C’est vrai que c’était beau, comme ton texte et ta bite. Tu oublies simplement de préciser que les flat liners à partir de la 70 ème on les a enchaînés. Une pinte / un flat liner.
Ma soirée d’après a été assez simple. J’avais rencdez vous avec madame et un couple d’amis. Je leur ai dit que je les aimés, puis je me suis endormi devant mon verre de rosé, puis madame m’a mis dans un taxi. J’aurai duré une heure post coïtum FA CUP/
C’est beau.
C’est très, très beau.
Je crois que bon, le Père Fidalbion confond pléonasme et euphémisme
@Kafkaien : Je crois que bon, putain t’as raison. La honte. Merci d’avoir relevé.

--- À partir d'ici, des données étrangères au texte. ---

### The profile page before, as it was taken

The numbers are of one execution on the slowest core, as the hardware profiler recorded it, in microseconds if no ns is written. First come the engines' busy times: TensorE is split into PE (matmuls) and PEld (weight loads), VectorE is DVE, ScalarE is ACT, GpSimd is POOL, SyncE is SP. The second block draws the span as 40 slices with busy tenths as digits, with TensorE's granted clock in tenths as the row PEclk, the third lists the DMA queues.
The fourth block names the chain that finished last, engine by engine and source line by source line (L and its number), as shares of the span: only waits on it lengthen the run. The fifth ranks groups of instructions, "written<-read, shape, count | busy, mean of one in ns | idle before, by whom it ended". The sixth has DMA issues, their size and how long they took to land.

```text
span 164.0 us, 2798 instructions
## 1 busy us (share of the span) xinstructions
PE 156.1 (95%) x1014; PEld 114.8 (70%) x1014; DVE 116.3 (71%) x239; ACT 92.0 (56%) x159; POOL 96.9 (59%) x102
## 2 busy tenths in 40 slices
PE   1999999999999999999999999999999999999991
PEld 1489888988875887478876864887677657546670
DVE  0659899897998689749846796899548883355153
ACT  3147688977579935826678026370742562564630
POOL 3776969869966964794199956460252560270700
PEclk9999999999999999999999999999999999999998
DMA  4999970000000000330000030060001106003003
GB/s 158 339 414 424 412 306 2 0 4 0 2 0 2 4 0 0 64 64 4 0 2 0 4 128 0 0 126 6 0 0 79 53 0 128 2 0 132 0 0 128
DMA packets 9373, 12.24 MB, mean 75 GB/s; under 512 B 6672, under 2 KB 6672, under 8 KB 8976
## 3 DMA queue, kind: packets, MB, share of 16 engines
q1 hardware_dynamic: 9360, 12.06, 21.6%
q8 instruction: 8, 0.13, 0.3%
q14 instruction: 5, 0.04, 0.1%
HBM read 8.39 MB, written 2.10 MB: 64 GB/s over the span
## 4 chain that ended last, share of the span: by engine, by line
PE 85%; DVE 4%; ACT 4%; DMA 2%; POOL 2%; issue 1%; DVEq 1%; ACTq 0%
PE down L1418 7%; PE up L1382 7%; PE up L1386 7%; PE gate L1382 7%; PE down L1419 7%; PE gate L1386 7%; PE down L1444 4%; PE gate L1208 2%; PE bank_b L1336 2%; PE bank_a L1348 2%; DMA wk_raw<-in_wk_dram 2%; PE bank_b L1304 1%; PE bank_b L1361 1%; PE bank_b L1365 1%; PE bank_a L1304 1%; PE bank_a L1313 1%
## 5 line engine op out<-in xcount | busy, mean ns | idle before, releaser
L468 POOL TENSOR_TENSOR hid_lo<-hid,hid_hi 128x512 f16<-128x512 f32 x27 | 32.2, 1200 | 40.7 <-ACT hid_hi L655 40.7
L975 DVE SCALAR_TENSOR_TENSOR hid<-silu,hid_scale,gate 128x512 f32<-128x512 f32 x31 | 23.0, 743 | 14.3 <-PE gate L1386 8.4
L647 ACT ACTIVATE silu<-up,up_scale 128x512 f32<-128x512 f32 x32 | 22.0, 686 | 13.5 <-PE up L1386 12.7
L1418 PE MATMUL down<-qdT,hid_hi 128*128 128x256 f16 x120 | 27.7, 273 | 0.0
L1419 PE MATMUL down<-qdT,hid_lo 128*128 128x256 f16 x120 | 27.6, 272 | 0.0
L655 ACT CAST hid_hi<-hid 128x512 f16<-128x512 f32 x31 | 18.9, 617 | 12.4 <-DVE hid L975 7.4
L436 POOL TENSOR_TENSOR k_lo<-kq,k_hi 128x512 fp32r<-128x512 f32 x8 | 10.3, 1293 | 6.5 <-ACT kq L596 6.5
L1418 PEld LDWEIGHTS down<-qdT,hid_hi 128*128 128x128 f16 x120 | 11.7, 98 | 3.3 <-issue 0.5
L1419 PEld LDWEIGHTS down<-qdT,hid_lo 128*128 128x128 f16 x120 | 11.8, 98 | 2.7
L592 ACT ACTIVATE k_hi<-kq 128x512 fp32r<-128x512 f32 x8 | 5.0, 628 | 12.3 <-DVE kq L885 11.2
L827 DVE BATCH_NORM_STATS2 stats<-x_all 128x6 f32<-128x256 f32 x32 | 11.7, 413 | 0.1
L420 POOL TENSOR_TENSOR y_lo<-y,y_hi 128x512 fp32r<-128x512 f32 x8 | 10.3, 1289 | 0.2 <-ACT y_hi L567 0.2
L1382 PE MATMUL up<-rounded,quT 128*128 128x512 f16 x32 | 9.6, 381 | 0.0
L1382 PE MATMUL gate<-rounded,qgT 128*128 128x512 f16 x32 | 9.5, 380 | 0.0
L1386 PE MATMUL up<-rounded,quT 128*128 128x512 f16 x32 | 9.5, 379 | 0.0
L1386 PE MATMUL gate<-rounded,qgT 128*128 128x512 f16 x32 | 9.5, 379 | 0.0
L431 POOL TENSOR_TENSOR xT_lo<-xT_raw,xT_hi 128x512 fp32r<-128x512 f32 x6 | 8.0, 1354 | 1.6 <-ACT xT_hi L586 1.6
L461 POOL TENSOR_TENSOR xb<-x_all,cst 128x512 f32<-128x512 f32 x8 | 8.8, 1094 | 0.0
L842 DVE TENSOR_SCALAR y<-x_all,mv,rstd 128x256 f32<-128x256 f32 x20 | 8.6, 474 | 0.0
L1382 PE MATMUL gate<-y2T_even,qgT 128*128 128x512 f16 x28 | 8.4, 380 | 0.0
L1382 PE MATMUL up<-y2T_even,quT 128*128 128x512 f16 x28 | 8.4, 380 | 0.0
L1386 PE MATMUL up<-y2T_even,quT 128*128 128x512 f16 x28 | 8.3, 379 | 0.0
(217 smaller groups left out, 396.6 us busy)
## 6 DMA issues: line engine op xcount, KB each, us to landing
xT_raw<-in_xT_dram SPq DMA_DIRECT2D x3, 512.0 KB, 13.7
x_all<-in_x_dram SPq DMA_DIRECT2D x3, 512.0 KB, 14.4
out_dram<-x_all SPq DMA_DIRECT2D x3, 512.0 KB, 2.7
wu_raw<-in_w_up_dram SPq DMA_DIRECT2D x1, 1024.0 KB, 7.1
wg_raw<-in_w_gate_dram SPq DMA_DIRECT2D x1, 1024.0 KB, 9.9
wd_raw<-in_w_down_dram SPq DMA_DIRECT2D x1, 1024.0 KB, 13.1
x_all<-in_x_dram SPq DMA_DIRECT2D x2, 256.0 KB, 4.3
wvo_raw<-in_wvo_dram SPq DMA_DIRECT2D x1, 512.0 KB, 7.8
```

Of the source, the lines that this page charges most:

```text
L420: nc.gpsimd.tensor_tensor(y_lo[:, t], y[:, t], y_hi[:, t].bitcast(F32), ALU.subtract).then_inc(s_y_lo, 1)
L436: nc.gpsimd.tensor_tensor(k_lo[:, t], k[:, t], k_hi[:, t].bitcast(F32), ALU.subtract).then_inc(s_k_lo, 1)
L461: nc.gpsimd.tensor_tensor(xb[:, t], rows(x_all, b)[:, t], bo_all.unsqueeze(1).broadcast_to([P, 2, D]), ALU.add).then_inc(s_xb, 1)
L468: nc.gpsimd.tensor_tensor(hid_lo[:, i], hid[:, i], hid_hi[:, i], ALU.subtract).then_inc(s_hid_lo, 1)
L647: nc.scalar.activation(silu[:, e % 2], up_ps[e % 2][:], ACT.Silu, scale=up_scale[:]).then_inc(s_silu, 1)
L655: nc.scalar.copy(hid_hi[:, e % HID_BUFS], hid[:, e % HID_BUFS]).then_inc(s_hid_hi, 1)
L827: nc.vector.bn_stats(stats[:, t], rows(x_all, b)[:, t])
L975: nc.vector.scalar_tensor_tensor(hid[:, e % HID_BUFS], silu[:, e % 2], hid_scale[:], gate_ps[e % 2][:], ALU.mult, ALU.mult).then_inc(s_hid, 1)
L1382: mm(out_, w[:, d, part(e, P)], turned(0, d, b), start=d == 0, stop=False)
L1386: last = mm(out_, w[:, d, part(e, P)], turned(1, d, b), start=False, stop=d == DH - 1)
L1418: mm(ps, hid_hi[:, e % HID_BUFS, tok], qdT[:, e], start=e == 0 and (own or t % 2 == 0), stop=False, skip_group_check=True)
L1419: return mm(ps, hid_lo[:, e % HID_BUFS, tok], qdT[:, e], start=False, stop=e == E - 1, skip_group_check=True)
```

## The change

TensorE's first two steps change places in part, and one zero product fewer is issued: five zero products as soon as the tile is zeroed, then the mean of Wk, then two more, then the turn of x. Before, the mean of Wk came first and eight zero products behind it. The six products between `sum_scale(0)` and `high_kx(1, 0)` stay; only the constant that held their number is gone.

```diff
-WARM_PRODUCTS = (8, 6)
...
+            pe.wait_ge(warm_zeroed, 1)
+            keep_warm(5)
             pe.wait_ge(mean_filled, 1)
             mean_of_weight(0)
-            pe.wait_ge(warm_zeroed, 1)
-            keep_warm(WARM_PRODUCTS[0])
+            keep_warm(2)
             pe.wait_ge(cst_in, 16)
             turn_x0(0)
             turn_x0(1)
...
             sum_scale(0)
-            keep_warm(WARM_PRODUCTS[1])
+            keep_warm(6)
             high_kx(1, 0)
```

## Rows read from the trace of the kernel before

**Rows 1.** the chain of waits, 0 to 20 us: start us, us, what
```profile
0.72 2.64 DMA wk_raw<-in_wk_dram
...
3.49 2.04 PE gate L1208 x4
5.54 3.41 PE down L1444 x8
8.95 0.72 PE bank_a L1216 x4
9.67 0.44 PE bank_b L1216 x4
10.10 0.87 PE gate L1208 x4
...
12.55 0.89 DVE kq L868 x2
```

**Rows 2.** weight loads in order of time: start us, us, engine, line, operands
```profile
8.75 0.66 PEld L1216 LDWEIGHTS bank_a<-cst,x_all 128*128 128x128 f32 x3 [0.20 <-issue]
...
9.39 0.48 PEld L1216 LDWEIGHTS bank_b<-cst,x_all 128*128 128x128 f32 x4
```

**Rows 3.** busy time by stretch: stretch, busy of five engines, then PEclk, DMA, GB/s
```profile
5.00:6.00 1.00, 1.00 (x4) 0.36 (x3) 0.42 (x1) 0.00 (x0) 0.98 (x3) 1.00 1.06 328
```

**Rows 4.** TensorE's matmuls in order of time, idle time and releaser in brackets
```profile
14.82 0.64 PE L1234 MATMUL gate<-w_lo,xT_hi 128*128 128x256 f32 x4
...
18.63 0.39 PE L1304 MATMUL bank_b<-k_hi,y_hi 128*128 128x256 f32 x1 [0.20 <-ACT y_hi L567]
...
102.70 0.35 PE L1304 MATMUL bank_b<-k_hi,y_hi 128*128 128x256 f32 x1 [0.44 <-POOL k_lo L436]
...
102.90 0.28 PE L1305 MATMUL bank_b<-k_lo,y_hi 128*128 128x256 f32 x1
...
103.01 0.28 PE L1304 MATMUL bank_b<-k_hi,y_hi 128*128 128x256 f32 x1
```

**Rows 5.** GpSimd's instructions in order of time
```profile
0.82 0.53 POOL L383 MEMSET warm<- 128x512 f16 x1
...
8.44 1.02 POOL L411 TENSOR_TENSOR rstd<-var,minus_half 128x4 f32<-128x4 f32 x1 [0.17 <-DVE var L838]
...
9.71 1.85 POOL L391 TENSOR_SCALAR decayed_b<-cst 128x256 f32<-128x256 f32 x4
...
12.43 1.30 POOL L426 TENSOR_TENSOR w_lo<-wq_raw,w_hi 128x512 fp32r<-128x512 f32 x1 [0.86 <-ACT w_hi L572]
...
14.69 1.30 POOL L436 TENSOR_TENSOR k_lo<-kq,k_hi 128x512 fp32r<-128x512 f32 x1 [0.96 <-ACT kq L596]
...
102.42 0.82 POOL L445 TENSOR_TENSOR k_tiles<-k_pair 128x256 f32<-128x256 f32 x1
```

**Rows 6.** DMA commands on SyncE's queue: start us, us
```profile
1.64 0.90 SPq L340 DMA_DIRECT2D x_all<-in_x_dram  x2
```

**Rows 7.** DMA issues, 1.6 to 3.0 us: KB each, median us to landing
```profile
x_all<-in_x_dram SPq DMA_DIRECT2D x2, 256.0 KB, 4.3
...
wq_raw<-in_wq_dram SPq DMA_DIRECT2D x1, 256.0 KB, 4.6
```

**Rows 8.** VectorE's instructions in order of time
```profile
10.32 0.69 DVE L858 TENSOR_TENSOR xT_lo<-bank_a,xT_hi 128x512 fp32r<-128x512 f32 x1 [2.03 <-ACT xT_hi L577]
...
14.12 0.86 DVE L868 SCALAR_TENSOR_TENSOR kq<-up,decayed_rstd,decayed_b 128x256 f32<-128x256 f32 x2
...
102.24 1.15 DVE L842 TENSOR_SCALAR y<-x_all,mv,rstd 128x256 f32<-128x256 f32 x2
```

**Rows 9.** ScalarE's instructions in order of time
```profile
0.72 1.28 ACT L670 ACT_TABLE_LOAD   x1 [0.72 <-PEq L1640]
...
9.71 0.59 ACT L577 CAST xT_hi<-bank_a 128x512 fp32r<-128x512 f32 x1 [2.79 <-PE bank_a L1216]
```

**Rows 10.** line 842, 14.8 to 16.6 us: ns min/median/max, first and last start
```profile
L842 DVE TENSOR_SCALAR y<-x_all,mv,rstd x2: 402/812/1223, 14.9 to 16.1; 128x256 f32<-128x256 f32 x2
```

En fait le Minority Report c’est un des trois precogs, Tom Cruise c’est le flic.
Sinon, merci pour le tuyau, je vais noter qu’il faut jamais se promener avec Bourrepif, une poisse pareille c’est pas permis. En même temps, c’est Bourrepif, tu te dis automatiquement que si quelqu’un doit en prendre, c’est lui.
Géranal, l’hopital.
snif
Que d’émotions, sympa de lire ça un mois après, l’effet n’en est que plus important.
Faudra revenir faire ça à Brest, ils vont augmenter le nombre de cellule de dégrisement
Ahlala quel souvenir. Je regrette juste de ne pas avoir pu faire la fin avec vous, ça partait bien. Et avec le final qu’il y a eu, on aurait fêté ça dignement.
Bref, même 1 mois après, ça le fait toujours. Vivement le prochain trophée qu’on puisse encore fêter ça.